8. The method according to claim 7, in, Regions located outside at least one segmentation mask (10) are clustered together into at least one cluster region, wherein pixels or voxels within the same cluster region are assigned a constant pixel value or voxel value, the constant pixel value or voxel value optionally being the average value of the original pixels or voxels within the cluster region.

9. The method according to any one of claims 7 to 8, in, The dynamic range of at least one image portion (4) of the at least one natural image (3) is adjusted based on the dynamic range of the medical image data within the segmentation mask (10).

10. The method according to any one of claims 7 to 9, in, Before replacing the image data with the image portion, at least one property of the segmentation mask (10) is changed within a predefined boundary, wherein, in particular, the shape, position, orientation and / or size of the at least one segmentation mask (10) is changed.

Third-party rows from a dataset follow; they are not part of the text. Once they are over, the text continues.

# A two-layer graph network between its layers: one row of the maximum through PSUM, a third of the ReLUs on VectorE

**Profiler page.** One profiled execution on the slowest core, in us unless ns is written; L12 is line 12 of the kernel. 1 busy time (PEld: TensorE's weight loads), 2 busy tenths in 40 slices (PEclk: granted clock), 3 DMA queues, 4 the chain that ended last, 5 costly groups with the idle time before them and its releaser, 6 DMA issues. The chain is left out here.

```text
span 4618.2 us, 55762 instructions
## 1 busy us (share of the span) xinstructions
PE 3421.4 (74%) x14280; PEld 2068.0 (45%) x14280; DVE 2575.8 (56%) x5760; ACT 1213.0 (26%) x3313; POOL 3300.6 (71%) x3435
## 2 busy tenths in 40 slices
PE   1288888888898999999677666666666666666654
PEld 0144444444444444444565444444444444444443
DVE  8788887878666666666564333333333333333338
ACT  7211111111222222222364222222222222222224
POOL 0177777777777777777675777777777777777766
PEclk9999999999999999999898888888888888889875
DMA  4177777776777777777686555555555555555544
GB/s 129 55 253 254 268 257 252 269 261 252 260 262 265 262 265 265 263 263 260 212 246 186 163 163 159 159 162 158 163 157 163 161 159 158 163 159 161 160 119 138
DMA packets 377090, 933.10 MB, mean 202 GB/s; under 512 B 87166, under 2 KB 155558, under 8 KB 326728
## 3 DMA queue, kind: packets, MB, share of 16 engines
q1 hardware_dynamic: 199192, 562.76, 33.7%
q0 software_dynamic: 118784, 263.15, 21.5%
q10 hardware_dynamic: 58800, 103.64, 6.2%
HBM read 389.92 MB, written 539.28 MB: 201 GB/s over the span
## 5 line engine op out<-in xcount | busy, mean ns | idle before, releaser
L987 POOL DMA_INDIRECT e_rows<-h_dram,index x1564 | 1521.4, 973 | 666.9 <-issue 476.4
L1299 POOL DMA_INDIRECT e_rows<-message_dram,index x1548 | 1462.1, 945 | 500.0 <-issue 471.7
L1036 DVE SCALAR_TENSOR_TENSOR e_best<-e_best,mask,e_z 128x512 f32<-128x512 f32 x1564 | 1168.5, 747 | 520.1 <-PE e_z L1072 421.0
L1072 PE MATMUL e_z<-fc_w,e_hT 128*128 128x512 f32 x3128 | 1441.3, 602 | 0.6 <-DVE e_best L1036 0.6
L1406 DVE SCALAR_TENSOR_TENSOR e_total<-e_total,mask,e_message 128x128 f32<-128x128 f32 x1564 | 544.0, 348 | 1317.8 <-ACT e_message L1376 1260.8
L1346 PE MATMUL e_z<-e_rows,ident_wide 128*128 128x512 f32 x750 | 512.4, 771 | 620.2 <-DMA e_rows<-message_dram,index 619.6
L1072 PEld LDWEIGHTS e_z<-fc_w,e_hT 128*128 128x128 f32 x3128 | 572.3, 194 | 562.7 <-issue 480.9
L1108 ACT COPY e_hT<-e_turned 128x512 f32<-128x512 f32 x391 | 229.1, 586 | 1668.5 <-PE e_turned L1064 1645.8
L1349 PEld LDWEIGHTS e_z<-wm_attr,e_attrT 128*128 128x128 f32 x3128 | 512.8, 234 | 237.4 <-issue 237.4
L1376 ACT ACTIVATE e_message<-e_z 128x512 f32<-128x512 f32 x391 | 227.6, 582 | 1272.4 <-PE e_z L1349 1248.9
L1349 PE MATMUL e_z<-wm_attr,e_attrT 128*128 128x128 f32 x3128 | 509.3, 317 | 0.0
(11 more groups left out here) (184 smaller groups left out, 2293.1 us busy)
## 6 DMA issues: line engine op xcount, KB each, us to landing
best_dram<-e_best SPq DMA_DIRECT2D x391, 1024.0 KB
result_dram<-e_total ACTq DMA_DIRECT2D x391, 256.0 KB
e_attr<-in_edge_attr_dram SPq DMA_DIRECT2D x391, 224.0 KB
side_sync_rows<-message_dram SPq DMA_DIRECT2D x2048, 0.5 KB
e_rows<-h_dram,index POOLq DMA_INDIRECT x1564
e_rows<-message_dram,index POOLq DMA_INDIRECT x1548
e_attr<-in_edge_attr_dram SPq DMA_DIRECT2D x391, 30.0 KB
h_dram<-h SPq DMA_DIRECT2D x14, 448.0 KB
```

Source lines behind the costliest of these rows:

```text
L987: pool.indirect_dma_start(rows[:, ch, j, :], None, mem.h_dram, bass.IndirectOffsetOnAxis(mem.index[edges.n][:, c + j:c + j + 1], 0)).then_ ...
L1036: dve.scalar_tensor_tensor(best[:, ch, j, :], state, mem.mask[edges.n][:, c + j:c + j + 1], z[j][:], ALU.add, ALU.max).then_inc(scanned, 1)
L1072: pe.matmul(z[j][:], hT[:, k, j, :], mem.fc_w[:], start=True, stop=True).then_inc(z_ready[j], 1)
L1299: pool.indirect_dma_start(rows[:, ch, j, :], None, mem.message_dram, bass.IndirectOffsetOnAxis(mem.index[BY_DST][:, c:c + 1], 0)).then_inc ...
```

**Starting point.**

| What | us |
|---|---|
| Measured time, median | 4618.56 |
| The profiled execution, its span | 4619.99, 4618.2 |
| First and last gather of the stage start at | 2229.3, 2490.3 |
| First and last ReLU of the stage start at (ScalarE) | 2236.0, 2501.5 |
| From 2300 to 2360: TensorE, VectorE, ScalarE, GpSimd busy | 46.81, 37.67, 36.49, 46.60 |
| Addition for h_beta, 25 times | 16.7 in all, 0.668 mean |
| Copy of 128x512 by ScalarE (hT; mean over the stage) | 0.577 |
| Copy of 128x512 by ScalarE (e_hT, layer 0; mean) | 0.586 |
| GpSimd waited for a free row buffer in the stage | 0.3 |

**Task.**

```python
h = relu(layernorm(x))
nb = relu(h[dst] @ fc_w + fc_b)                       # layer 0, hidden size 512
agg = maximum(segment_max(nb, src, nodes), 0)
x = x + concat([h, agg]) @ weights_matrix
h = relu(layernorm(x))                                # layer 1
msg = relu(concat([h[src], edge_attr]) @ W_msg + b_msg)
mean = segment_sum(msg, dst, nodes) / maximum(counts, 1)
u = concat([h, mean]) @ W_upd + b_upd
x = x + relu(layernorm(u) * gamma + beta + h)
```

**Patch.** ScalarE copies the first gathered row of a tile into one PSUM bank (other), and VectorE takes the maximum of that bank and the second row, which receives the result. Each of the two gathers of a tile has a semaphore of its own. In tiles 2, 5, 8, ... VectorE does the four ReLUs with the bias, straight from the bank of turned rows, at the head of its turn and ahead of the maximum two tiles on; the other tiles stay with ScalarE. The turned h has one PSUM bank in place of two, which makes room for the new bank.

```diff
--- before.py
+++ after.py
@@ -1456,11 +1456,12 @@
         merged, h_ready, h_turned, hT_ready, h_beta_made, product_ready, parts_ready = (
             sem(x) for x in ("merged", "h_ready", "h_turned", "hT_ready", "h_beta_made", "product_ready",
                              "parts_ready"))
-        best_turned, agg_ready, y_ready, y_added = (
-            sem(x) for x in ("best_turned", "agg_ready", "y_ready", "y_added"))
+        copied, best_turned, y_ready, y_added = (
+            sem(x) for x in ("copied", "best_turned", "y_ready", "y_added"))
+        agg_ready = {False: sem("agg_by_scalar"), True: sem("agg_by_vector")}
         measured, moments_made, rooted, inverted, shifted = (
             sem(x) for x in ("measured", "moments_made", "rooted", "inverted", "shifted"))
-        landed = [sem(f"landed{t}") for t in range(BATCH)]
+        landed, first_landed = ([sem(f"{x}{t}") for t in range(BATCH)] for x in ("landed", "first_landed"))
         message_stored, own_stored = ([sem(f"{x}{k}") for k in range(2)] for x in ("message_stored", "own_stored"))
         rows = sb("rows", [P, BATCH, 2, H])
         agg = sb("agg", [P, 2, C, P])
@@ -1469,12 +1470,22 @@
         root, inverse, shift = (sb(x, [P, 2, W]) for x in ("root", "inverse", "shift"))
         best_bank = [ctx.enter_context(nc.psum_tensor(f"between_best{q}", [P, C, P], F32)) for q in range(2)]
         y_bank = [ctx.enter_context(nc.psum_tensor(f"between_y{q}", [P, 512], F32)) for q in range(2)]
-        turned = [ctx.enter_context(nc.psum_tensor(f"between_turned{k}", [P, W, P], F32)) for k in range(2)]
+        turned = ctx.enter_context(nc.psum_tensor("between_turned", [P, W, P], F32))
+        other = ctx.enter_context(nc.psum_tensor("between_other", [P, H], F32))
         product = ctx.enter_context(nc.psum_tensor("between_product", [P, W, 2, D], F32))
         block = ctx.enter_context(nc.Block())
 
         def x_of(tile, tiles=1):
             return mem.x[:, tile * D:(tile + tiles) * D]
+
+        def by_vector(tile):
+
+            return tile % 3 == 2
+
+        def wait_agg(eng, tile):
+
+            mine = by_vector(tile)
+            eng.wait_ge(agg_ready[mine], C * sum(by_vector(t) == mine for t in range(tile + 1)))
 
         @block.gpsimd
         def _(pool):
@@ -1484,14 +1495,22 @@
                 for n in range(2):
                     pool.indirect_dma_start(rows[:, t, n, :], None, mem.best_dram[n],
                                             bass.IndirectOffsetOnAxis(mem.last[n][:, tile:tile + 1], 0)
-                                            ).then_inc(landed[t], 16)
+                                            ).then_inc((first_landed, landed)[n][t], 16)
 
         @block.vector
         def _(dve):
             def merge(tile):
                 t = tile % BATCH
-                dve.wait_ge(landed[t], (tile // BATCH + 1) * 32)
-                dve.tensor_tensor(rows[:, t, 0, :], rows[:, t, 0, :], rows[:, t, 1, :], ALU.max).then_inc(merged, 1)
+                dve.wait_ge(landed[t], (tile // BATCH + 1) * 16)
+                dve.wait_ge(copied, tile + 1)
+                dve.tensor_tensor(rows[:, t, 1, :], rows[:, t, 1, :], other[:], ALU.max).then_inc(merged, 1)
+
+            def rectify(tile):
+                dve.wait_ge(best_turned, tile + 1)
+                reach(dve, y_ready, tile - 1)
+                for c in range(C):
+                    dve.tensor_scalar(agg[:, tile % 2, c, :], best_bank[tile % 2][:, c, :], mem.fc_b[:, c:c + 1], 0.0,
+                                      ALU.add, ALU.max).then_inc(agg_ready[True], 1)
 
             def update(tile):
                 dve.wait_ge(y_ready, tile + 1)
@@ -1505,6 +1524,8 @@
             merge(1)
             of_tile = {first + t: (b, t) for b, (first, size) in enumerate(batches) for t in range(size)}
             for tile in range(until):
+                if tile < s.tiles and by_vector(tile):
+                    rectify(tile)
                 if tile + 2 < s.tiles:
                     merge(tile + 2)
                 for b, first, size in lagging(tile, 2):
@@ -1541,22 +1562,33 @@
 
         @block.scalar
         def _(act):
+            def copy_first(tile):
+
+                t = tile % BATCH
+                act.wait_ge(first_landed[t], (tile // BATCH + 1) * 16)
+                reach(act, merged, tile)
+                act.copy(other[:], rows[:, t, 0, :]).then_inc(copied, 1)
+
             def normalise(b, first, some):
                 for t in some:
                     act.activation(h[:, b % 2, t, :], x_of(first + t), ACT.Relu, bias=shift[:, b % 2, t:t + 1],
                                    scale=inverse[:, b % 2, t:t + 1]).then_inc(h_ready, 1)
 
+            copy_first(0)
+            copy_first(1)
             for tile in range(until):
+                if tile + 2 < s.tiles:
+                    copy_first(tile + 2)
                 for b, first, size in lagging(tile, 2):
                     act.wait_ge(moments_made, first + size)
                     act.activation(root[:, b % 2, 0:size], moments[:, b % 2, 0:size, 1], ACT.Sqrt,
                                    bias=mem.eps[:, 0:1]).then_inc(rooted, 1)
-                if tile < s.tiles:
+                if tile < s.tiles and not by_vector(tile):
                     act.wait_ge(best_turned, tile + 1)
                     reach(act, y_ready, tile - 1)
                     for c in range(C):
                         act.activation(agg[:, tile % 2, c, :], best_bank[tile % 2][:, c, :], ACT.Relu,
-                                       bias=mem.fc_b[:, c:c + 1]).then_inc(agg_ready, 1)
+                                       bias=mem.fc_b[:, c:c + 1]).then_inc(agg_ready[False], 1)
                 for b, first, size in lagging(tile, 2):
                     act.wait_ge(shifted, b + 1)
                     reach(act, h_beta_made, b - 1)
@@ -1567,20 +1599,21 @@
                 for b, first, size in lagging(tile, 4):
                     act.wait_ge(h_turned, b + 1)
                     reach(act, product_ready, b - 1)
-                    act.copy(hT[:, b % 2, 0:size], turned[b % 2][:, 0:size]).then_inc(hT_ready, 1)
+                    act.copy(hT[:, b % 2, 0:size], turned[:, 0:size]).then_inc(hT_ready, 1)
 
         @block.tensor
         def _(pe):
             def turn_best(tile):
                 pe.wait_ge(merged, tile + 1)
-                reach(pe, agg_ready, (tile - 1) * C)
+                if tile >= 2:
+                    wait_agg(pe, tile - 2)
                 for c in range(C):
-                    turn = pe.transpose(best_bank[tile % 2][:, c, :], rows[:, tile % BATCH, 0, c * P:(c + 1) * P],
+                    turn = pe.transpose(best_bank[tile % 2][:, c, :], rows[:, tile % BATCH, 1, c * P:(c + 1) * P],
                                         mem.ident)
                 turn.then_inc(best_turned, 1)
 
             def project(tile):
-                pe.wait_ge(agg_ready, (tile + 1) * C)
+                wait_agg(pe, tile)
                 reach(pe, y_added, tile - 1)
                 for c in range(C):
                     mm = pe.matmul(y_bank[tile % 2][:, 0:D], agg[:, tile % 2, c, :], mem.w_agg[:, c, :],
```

11. A method for generating training weights to be used in a software module including a machine learning algorithm (1), in, The training weights are generated by training the machine learning algorithm (1) using synthetic training data obtained according to any of the preceding claims.

12. The training weights generated by the method according to claim 11.

13. A software module having a machine learning algorithm (1), the machine learning algorithm comprising the training weights according to claim 12.

14. An application of the software module according to claim 13 and / or the training weights according to claim 12, the application being to perform image processing on medical image data obtained through a medical imaging modality.

15. An image processing apparatus comprising the software module according to claim 13.